It would be beneficial to know what grounds the police had to suspect Ian as something must have drawn suspicion towards him or there may be some undisclosed evidence, such as one of the victims being able to give a description, CCTV evidence or even DNA evidence. As Ian has left DNA on every victim by spitting on them, this is possible and means that there is at least one piece of evidence per victim. However if there was sufficient evidence Ian would most likely have been charged by this stage. As the way Ian carries out his attacks have very unique characteristics if one of the victims could identify him or there was CCTV evidence of him committing one of the crimes then following the Howden rule corroborated evidence could be transferred between the offences, thus if the court deemed that the same person committed all of the attacks, and it could be proved that Ian was responsible for one of them, he could be convicted of them all. Similarly, if it could be proved that the offences were so unique, such as the attacker spitting on the victim, that the same person must have committed them all, and Ian was convicted of one, he could be convicted of them all following Moorov. As previously shown, the incriminating statement made during questioning would be inadmissible and is not a cause of concern for the defence. Conviction for the alleged assault depends on what further evidence the police may have, apart from the potential DNA evidence. If the other attacks are linked and suspicion falls on Ian then he stands a high chance of being convicted for them following Howden and Moorov.
Three types of burden of proof exist; the persuasive burden, the evidential burden and the tactical burden. The persuasive burden is the most important and is attached to a particular party by law, never moves and is required to satisfy the court on a particular issue. The evidential burden is on the party producing evidence in order to allow the court to consider it and the tactical burden is the only burden that can shift during the course of a case and can shift to the accused after the crown presents a prima facie case. An example of the tactical burden shifting can be seen in Fox v Patterson where the accused was found in recent possession of stolen goods. The general rule in criminal cases is that the persuasive and evidential burdens fall on the crown, with the exceptions being special defences and statutory exceptions. This is due to the presumption of innocence of the accused as stated in Mackenzie v HMA.
As the burden of proof falls on the crown, in order to obtain a criminal conviction the crown must lead sufficient evidence to show that the crime libelled was committed, and that it was committed by the accused, known as the Facta probanda. This must be supported by two pieces of corroborated evidence from independent sources as shown in Morton v HMA, one piece of evidence will not be enough. As seen in Fox v HMA the pieces of evidence must confirm or support each other, if they conflict with each other then the corroboration rule is not satisfied. The crown does not have to corroborate each part of the libel as long as the main parts, or parts in issue can be corroborated, and example of this can be seen in Campbell v Vannet where one part of an assault was corroborated by two witnesses and the other part of the assault corroborated only by one.
There are however exceptions to the corroboration rule. A special knowledge confession is a confession where inside knowledge of the crime is shown and the only reasonable excuse for confessor having that knowledge is that he committed the crime. A special knowledge confession is considered to be self corroborating and does not require further corroboration. An example of a special knowledge confession can be seen in Woodland v Hamilton.

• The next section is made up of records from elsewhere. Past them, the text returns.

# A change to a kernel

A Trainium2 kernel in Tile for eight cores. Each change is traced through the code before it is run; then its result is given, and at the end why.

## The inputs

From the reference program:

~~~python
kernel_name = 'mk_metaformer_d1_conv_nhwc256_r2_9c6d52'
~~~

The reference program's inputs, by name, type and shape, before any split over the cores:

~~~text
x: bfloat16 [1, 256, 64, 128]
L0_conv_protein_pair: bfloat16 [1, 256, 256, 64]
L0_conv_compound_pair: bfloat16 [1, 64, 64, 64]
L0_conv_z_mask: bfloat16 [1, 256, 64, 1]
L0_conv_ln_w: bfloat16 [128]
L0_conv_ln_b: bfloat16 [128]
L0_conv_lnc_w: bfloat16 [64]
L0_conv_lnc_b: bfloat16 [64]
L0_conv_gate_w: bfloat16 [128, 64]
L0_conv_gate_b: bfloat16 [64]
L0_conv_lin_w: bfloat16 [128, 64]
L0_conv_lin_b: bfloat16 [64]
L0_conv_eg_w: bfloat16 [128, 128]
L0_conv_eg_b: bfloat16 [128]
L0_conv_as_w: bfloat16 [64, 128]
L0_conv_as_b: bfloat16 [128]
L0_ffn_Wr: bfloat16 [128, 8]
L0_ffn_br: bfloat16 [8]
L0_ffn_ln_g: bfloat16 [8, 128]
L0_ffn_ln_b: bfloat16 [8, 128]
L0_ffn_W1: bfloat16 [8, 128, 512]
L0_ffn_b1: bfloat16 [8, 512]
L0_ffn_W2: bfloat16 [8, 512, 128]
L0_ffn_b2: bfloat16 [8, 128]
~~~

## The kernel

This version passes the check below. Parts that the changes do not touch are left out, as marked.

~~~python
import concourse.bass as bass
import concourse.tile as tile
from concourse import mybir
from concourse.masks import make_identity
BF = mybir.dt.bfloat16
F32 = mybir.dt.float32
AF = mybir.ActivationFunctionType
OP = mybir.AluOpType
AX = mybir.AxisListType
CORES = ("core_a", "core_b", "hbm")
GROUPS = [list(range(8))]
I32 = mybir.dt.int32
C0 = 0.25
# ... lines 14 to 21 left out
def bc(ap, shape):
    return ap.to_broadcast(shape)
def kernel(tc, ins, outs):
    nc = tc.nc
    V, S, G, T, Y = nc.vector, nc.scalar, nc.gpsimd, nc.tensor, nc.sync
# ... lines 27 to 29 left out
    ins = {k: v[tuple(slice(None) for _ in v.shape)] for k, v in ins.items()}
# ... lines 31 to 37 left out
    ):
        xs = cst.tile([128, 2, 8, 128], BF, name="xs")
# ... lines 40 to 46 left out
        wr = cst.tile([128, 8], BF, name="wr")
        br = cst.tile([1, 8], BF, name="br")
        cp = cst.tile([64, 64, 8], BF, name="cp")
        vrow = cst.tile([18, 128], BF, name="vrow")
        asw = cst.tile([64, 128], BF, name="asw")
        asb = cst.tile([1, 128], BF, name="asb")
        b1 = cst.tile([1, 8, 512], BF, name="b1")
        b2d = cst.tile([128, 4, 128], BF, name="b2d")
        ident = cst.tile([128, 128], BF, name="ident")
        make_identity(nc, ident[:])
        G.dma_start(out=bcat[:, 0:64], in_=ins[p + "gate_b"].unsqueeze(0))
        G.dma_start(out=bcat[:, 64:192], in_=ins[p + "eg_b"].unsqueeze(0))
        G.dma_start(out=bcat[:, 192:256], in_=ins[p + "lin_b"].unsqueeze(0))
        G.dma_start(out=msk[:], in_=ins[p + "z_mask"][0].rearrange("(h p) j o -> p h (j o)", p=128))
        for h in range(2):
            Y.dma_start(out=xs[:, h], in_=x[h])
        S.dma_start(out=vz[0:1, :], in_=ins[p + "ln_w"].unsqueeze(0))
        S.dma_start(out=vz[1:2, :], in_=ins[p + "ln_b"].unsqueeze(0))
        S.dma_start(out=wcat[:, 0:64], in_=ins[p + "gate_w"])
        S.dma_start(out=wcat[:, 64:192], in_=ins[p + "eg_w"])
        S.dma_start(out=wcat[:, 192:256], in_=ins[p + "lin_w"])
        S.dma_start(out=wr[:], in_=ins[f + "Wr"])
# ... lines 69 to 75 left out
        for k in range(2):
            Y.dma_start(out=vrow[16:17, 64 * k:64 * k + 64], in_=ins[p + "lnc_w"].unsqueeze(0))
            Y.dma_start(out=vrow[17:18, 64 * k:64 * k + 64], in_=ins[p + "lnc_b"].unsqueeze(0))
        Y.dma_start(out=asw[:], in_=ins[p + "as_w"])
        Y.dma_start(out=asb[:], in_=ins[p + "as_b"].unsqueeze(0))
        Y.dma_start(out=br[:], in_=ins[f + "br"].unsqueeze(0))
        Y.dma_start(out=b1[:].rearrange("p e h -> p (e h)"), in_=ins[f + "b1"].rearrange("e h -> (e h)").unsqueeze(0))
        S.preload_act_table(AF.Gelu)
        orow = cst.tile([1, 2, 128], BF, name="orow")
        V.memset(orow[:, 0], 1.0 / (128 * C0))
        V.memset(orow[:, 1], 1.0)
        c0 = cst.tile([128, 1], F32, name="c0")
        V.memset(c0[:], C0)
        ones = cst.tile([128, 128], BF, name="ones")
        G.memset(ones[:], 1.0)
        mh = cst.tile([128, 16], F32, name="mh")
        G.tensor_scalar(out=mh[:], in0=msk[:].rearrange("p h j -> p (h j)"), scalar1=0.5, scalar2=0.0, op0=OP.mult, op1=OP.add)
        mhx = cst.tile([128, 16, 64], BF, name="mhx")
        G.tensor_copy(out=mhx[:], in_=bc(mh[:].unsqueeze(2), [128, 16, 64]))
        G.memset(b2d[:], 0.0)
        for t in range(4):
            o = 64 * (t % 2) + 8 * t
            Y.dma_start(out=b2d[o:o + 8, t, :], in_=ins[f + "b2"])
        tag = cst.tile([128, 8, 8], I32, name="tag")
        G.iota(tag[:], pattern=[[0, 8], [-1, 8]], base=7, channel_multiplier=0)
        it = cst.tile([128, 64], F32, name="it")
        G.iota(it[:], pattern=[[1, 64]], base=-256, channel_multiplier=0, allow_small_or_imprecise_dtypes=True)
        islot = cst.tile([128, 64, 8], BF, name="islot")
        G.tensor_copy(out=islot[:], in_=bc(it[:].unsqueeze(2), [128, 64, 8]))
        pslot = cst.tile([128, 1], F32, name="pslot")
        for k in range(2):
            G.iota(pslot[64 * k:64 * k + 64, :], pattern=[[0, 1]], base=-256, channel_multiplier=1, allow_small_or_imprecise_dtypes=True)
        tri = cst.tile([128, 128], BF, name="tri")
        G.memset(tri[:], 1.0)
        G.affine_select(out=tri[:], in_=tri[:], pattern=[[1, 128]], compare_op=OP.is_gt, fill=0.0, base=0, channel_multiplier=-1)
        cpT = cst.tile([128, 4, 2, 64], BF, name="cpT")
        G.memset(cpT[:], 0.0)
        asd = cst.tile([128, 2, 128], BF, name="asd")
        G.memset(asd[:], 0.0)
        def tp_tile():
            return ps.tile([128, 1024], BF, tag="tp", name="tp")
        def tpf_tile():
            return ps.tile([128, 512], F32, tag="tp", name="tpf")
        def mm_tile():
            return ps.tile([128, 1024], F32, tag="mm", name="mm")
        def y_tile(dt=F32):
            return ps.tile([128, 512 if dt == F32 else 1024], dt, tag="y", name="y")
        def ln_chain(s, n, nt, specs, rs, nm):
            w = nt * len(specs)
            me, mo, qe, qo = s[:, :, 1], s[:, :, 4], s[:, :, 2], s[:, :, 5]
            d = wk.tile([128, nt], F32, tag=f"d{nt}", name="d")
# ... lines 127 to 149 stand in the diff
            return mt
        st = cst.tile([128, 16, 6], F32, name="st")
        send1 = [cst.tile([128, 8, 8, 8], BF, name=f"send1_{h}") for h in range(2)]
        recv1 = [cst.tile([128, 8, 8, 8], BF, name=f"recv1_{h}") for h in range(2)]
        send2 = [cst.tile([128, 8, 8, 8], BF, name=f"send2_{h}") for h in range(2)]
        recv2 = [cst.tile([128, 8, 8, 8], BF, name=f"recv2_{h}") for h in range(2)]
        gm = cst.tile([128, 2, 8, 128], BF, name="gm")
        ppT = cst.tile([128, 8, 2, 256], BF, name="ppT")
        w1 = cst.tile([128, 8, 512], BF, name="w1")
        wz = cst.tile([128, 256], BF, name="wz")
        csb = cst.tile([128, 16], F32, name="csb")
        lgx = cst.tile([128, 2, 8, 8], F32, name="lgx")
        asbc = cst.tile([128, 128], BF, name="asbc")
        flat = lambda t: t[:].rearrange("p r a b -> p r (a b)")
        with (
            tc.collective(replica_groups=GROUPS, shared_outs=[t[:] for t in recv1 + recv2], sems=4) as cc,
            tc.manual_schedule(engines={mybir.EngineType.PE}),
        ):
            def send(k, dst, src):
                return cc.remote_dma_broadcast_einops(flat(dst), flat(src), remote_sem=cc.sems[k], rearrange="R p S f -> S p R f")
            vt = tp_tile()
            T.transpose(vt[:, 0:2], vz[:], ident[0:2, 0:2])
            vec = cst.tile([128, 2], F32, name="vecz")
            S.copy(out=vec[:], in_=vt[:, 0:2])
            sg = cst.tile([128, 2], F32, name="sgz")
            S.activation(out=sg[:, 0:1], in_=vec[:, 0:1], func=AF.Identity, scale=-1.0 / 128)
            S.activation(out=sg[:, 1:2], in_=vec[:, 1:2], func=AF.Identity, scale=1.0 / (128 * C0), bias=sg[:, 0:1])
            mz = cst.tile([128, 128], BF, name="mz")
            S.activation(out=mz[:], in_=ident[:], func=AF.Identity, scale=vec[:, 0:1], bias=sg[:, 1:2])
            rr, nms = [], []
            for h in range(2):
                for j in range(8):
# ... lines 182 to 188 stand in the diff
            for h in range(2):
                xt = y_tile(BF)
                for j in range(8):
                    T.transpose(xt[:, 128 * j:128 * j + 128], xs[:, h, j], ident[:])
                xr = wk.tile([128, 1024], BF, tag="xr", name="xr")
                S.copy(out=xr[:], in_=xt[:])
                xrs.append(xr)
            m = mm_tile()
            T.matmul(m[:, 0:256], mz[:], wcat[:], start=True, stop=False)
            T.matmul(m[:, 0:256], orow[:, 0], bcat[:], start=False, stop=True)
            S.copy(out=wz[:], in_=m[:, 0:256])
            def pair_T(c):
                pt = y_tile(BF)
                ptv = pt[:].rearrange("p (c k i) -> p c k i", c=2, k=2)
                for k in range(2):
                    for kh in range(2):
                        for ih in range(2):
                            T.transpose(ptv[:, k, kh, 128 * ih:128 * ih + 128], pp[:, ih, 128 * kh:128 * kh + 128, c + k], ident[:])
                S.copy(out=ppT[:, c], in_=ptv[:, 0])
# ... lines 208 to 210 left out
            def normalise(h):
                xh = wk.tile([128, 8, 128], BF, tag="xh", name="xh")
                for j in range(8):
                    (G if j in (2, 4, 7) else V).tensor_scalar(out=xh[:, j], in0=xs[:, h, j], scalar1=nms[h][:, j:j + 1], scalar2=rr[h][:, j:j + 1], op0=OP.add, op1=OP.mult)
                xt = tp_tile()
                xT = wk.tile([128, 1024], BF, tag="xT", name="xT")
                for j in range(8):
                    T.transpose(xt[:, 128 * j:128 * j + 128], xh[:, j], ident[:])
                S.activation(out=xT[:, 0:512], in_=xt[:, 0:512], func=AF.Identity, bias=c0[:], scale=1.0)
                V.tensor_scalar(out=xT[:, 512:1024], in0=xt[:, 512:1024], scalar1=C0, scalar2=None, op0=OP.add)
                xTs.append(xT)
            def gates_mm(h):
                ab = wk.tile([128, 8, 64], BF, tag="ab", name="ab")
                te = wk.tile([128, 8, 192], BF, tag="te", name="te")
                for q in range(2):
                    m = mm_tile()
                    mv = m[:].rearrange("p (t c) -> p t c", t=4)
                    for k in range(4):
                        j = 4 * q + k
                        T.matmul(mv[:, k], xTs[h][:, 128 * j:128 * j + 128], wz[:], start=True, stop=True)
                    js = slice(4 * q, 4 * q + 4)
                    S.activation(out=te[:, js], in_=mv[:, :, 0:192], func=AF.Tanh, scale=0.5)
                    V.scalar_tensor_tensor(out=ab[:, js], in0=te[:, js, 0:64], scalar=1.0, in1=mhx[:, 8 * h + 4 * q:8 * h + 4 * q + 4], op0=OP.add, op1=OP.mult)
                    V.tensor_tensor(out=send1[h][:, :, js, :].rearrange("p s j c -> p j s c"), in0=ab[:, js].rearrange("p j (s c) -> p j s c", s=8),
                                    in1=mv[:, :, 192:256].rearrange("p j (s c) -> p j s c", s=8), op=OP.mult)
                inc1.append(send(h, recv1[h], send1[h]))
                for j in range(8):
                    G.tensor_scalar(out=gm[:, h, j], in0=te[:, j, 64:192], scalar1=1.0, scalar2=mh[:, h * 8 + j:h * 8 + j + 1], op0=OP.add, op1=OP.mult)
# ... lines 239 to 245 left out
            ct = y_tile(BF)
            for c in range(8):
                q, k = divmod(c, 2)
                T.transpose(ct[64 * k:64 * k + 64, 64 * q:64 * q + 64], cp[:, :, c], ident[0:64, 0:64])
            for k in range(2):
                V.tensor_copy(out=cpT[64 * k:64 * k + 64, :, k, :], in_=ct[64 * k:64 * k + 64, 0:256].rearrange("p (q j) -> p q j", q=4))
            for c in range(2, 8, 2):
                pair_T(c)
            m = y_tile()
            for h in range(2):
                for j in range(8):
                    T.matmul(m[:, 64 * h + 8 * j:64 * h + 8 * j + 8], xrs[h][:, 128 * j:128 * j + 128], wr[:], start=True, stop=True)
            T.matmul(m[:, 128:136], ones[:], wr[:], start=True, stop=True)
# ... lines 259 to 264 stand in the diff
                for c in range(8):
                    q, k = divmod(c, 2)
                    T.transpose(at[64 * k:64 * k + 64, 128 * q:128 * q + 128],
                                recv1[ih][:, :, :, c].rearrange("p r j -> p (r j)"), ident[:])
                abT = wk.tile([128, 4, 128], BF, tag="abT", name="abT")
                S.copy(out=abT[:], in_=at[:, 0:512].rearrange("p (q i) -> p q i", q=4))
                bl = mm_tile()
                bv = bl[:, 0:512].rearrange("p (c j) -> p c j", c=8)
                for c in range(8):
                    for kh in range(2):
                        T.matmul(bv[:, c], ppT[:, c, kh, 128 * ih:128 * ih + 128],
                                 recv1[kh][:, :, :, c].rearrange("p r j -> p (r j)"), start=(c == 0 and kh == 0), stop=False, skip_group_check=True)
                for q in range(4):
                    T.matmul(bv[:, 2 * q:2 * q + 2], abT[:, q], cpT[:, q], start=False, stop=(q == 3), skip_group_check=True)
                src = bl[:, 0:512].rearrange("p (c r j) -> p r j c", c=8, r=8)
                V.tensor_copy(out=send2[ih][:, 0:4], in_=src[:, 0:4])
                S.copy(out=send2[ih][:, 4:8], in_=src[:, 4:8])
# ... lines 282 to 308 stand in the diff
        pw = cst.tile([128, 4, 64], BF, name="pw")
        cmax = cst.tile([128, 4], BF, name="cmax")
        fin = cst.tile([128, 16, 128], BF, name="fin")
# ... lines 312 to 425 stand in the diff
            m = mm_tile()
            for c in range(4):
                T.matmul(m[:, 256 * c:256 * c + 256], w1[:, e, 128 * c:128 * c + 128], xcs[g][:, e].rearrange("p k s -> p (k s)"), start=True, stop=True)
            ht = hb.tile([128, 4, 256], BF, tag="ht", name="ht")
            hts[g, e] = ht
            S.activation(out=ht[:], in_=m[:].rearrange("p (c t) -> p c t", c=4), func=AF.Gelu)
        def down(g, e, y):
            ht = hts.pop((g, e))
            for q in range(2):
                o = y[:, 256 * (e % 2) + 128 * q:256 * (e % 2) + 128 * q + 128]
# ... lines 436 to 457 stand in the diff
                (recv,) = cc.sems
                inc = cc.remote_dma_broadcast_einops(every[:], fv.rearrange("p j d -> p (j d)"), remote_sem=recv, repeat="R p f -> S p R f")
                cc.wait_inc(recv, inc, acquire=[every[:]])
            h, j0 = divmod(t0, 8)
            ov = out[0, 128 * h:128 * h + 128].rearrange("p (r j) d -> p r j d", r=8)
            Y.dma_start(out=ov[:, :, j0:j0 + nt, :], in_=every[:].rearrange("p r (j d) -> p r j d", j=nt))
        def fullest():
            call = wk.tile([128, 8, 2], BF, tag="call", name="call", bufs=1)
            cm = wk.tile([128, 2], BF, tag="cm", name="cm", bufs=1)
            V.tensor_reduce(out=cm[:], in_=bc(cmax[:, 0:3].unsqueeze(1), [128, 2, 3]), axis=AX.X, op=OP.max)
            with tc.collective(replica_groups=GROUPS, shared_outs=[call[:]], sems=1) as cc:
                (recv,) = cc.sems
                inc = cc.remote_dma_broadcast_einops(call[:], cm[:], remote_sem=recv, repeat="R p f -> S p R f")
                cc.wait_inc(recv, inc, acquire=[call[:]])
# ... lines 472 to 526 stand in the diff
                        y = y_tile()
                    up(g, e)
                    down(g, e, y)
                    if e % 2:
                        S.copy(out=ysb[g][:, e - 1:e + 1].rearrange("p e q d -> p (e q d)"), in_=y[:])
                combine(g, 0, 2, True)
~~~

In Howden v HMA the accused was charged with committing two robberies, one of a building society and one of a bank. The employees of the building society were able to positively identify the accused by the bank employees were not able to do so. As their were several similarities between the person who robbed the bank and the person who robbed the building society the court held that if the jury could satisfy itself beyond all reasonable doubt that the offences were committed by the same person, and it could be proved that Howden committed one of them, then he could be convicted of both offences.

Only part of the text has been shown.